Unconditional Love’s Great Paradox.

Once upon a time, I had a philosophical conversation with someone about unconditional love. We were wandering aimlessly around the sleeping streets of his neighborhood somewhere in the hilly south of Germany, pre-dawn frost just beginning to crystallize out of the moisture on car windows. The clear October weather revealed the immeasurable vault of the night sky above us, and in the serene quiet of that tiny town, under the lush, unending blackness and all the heavens’ uncountable stars, it was hard not to think about “limitlessness” and “forever.” Hard not to think about things cosmic.

I tried explaining to him on that meandering walk that unconditional love means exactly what it’s called: it has no conditions — or, therefore, limits — of any kind. As such, it is not reliant for its survival or its magnitude on time, place, distance, investment, feedback, and so on.

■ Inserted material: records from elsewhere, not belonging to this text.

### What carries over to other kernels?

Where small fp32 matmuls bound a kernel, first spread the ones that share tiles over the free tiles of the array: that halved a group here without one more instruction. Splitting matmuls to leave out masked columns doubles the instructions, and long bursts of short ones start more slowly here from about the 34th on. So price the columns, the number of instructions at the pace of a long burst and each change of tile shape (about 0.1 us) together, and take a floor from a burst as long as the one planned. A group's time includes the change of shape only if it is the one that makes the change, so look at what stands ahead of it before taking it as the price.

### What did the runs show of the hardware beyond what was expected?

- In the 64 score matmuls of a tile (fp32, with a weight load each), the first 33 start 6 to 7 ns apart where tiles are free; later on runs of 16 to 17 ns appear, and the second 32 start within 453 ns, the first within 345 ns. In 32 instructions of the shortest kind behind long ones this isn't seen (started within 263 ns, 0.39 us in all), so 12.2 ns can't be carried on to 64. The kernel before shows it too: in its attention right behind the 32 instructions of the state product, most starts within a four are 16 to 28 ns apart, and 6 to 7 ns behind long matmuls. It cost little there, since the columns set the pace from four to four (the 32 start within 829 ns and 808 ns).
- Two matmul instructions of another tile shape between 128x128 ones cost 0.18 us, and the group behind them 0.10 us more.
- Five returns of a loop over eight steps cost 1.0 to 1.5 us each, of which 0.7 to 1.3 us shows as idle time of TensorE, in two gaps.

“But that’s not possible.”

“Of course it is.”

“No, it isn’t. Because then love would be limited by its own lack of limitations.”

“What do you mean?”

“If unconditional love is not limited in any way… and if it can always be everywhere… then that means it can never stop or be stopped. Which means that it IS limited; its limitation is its inability to be limited. A limit is a condition. Which means that it was not unconditional to begin with.”

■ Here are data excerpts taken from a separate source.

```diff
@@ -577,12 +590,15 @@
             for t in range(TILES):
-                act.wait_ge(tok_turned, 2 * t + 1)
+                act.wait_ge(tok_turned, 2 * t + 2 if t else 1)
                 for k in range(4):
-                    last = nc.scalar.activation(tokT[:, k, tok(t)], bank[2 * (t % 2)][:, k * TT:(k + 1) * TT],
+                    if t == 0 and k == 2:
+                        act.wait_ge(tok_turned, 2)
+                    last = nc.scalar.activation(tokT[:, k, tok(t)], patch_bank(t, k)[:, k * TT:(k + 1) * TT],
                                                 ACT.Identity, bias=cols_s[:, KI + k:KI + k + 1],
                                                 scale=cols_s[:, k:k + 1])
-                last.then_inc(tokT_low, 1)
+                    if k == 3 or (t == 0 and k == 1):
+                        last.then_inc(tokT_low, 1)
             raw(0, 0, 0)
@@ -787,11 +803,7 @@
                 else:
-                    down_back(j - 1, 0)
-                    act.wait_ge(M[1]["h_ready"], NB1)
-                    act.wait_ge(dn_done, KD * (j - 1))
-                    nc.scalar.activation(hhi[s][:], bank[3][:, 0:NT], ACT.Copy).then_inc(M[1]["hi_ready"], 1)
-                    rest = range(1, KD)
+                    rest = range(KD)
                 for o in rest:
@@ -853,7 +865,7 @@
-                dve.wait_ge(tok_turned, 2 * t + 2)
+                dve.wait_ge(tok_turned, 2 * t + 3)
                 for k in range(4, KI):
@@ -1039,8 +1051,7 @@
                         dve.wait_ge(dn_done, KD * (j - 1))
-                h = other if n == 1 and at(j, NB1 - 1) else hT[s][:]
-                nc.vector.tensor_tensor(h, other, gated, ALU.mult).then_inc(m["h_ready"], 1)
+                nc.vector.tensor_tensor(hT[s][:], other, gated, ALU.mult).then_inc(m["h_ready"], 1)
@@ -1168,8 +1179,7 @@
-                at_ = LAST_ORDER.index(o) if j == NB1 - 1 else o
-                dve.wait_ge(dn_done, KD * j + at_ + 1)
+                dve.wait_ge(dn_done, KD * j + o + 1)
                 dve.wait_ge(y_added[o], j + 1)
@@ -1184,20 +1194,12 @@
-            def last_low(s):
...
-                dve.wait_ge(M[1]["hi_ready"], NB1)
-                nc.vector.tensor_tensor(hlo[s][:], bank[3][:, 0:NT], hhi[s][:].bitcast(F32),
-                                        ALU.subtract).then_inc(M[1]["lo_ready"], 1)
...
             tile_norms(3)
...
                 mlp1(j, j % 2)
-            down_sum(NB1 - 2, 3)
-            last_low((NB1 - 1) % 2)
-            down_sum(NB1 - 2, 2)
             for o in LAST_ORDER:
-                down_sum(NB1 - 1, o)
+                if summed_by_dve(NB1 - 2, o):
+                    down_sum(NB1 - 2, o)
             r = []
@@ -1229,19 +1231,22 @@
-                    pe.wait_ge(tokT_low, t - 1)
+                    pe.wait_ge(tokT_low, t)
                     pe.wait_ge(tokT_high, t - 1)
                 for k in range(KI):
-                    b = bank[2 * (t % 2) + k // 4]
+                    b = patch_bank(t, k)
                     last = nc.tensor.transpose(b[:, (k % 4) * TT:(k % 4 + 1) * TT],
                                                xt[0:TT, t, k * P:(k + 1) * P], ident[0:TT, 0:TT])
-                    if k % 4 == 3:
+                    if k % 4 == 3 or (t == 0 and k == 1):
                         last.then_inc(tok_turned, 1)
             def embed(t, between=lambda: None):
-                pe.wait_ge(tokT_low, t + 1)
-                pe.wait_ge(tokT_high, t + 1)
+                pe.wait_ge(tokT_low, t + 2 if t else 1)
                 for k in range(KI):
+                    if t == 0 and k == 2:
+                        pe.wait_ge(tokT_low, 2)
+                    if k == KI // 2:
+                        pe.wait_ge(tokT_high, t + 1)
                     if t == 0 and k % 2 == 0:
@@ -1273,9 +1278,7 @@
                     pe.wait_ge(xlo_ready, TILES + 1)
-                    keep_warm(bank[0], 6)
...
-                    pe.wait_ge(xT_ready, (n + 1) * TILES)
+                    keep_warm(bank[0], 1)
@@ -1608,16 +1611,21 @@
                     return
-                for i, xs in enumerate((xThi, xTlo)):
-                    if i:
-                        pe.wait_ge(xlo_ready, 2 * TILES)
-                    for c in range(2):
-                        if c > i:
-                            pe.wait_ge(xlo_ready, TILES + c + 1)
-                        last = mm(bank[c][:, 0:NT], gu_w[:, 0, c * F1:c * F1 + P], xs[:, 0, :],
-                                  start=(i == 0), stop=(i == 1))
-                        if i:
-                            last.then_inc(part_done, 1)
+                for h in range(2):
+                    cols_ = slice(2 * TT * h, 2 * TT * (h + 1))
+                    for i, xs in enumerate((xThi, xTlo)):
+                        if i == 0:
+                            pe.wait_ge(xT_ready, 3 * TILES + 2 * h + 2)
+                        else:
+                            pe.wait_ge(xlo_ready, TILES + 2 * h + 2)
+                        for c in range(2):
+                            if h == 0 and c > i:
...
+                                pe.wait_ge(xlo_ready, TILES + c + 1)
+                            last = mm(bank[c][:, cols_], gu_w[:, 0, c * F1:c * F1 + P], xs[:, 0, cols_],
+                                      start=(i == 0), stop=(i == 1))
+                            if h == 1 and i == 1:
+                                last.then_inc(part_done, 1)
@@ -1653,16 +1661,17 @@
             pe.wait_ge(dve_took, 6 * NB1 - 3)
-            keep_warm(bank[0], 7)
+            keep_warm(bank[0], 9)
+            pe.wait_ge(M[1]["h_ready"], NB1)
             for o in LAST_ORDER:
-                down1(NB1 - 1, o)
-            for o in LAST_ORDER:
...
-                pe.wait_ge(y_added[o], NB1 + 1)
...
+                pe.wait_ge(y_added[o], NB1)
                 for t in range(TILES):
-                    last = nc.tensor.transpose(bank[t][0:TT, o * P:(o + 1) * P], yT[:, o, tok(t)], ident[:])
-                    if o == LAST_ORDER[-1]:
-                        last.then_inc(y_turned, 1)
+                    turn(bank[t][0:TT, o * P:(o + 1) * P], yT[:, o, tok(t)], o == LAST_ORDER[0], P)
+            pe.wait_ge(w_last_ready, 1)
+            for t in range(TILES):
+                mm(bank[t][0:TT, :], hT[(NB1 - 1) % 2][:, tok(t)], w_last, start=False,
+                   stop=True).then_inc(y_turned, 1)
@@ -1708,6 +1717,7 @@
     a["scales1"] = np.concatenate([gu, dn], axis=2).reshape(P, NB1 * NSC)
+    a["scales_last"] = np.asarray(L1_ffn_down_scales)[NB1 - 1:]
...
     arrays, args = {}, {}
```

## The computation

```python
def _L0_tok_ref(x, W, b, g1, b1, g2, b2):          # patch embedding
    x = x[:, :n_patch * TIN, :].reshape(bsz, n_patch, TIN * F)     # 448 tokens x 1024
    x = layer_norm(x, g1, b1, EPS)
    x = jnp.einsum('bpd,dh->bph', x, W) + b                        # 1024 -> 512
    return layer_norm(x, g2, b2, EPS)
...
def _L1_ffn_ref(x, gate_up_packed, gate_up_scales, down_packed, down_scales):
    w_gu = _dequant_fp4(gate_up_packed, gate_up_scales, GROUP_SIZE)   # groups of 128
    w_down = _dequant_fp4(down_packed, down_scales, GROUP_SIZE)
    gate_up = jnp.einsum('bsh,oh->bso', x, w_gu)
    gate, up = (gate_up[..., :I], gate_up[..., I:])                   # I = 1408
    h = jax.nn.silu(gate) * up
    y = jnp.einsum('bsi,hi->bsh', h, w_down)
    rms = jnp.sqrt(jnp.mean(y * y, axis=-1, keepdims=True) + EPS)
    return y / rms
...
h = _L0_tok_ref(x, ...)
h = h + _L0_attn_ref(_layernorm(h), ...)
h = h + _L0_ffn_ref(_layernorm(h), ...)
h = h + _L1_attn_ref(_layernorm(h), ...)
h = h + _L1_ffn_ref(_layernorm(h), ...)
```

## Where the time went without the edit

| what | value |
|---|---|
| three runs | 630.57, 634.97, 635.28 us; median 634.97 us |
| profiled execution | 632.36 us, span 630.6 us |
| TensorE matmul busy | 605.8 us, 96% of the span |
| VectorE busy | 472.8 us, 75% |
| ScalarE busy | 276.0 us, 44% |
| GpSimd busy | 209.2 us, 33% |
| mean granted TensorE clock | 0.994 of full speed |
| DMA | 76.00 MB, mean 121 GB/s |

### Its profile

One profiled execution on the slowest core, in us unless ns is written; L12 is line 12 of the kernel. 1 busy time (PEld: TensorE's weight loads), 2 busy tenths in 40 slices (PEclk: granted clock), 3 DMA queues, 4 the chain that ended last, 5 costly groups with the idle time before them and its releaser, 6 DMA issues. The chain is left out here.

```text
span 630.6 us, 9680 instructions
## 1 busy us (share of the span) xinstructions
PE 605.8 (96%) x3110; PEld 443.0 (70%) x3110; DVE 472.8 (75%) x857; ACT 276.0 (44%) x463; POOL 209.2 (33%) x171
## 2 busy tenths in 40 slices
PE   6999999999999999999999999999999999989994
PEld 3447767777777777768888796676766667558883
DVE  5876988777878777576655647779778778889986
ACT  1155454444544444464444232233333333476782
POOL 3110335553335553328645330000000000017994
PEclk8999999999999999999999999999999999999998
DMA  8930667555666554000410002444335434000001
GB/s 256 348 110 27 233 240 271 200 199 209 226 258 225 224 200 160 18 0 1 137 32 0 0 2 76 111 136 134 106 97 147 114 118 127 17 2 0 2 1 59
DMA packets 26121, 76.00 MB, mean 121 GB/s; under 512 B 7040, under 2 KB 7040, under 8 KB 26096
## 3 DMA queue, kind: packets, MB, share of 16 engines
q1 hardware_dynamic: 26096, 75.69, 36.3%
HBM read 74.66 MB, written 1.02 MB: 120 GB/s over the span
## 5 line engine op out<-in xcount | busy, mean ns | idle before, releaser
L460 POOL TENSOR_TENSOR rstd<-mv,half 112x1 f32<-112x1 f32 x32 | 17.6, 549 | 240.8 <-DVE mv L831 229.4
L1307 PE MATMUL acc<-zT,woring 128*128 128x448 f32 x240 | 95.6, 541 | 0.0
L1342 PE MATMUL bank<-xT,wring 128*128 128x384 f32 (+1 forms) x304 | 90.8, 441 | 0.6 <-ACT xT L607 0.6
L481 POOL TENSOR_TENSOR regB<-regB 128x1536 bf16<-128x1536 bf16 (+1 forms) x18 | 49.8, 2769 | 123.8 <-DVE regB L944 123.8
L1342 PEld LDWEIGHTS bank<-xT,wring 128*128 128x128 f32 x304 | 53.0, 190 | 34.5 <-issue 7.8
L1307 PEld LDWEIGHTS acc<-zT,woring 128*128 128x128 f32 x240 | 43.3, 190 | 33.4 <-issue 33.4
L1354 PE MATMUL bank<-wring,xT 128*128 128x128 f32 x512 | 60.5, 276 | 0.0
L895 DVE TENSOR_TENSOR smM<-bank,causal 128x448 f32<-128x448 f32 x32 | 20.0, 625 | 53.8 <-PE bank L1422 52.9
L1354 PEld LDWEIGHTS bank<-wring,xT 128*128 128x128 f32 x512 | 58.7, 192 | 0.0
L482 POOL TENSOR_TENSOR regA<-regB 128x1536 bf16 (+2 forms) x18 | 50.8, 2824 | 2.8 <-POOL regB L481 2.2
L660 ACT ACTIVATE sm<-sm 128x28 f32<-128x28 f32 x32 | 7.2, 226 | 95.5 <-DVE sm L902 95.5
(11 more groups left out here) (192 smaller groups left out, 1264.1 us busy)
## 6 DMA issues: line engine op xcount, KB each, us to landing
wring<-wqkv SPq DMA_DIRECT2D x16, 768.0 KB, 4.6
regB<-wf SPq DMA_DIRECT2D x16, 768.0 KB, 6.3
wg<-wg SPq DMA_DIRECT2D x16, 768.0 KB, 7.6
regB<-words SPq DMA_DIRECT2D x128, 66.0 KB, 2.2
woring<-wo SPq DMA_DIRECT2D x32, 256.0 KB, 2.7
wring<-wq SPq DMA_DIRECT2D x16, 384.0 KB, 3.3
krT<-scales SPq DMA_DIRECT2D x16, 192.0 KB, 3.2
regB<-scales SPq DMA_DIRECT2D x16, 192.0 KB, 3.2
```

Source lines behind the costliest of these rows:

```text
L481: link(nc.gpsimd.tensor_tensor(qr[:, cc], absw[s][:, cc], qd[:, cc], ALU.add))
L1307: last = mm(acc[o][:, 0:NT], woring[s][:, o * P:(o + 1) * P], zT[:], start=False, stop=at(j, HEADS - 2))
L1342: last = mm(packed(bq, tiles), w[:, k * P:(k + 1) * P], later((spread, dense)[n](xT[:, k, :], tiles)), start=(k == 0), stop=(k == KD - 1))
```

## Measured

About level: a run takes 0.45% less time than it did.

Upon hearing this, my mind had a mini-explosion, and I delighted at the inarguable paradox. I turned and smiled at him, speechless… and then conceded his point. I liked — for some reason — the fact that I’d been wrong.

Except that today, I realized… unconditional love is not even limited in THAT way… because we do create walls, or at least ideas of walls; we create places that love “cannot” go. We convince ourselves that this is the truth and, thereby, create an experience of limits, superimposed over the limitless reality that underlies everything else.

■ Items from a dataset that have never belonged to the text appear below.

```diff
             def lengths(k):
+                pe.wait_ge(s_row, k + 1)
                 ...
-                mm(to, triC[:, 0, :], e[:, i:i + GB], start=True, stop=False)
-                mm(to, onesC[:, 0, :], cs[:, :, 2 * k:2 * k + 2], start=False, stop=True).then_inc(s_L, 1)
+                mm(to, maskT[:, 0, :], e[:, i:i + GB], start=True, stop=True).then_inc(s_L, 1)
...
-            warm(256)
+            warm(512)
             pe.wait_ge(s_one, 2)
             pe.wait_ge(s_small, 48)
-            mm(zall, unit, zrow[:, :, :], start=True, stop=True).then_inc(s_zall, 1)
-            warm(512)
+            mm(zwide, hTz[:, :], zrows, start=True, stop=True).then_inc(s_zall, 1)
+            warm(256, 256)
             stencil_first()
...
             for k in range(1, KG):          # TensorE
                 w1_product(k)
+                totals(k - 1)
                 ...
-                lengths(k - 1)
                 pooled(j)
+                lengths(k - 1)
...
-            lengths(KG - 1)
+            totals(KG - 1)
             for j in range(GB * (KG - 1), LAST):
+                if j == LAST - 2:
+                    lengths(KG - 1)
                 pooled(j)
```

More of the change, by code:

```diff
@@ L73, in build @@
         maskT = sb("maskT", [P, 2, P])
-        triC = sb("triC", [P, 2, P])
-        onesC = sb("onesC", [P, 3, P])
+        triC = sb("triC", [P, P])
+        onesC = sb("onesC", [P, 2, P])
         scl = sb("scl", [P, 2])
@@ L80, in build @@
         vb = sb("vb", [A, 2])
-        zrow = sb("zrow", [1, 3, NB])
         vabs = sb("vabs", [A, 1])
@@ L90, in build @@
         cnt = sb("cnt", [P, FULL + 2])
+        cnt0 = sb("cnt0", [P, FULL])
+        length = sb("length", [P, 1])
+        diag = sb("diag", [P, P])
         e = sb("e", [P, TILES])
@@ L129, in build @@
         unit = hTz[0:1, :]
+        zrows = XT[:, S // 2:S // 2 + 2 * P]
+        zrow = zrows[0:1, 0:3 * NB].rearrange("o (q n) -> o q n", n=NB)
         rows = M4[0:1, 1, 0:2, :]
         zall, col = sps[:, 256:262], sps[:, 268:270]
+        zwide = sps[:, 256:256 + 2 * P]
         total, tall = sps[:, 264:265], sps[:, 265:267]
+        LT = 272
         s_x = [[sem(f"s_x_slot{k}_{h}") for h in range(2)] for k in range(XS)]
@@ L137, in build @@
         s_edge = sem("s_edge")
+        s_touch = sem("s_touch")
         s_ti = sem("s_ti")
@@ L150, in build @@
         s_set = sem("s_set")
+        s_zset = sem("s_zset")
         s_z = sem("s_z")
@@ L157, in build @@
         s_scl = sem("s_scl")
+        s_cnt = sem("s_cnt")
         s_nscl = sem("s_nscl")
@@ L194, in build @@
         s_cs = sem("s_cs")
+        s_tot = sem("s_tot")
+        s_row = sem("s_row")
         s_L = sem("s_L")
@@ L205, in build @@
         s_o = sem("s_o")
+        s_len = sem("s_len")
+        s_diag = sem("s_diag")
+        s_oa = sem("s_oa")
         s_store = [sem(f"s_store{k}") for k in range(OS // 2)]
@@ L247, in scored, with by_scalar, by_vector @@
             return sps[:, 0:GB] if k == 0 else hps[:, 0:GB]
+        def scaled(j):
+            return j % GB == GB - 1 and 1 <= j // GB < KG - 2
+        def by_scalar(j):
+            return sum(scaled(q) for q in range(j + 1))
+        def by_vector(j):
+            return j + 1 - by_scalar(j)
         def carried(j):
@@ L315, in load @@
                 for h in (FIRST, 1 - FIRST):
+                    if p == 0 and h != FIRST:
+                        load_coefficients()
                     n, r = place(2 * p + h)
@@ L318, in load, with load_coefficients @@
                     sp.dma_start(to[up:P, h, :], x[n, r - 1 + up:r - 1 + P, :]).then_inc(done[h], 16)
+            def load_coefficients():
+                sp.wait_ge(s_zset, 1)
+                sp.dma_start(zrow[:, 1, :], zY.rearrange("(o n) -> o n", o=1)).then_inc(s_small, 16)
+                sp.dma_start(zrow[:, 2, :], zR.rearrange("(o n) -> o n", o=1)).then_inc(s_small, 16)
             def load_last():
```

And meanwhile unconditional love just happily waits for us, right there, in the spaces where we’ve decided it can’t possibly be. The moment we decide it may exist, there it is, there it WAS, instantaneously infinite, like the moment you place one mirror in front of another — a glimpse into forever, and yet a glimpse into the place right where you’re standing. Nothing faraway or unreachable: just an endless here–now.

In other words, I’ve finally figured out how my friend was both right and wrong at the same time:

To the extent that we can experience *illusory* limits on it — and that these limits feel indeed very real to us — unconditional love is NOT limited by its own limitlessness.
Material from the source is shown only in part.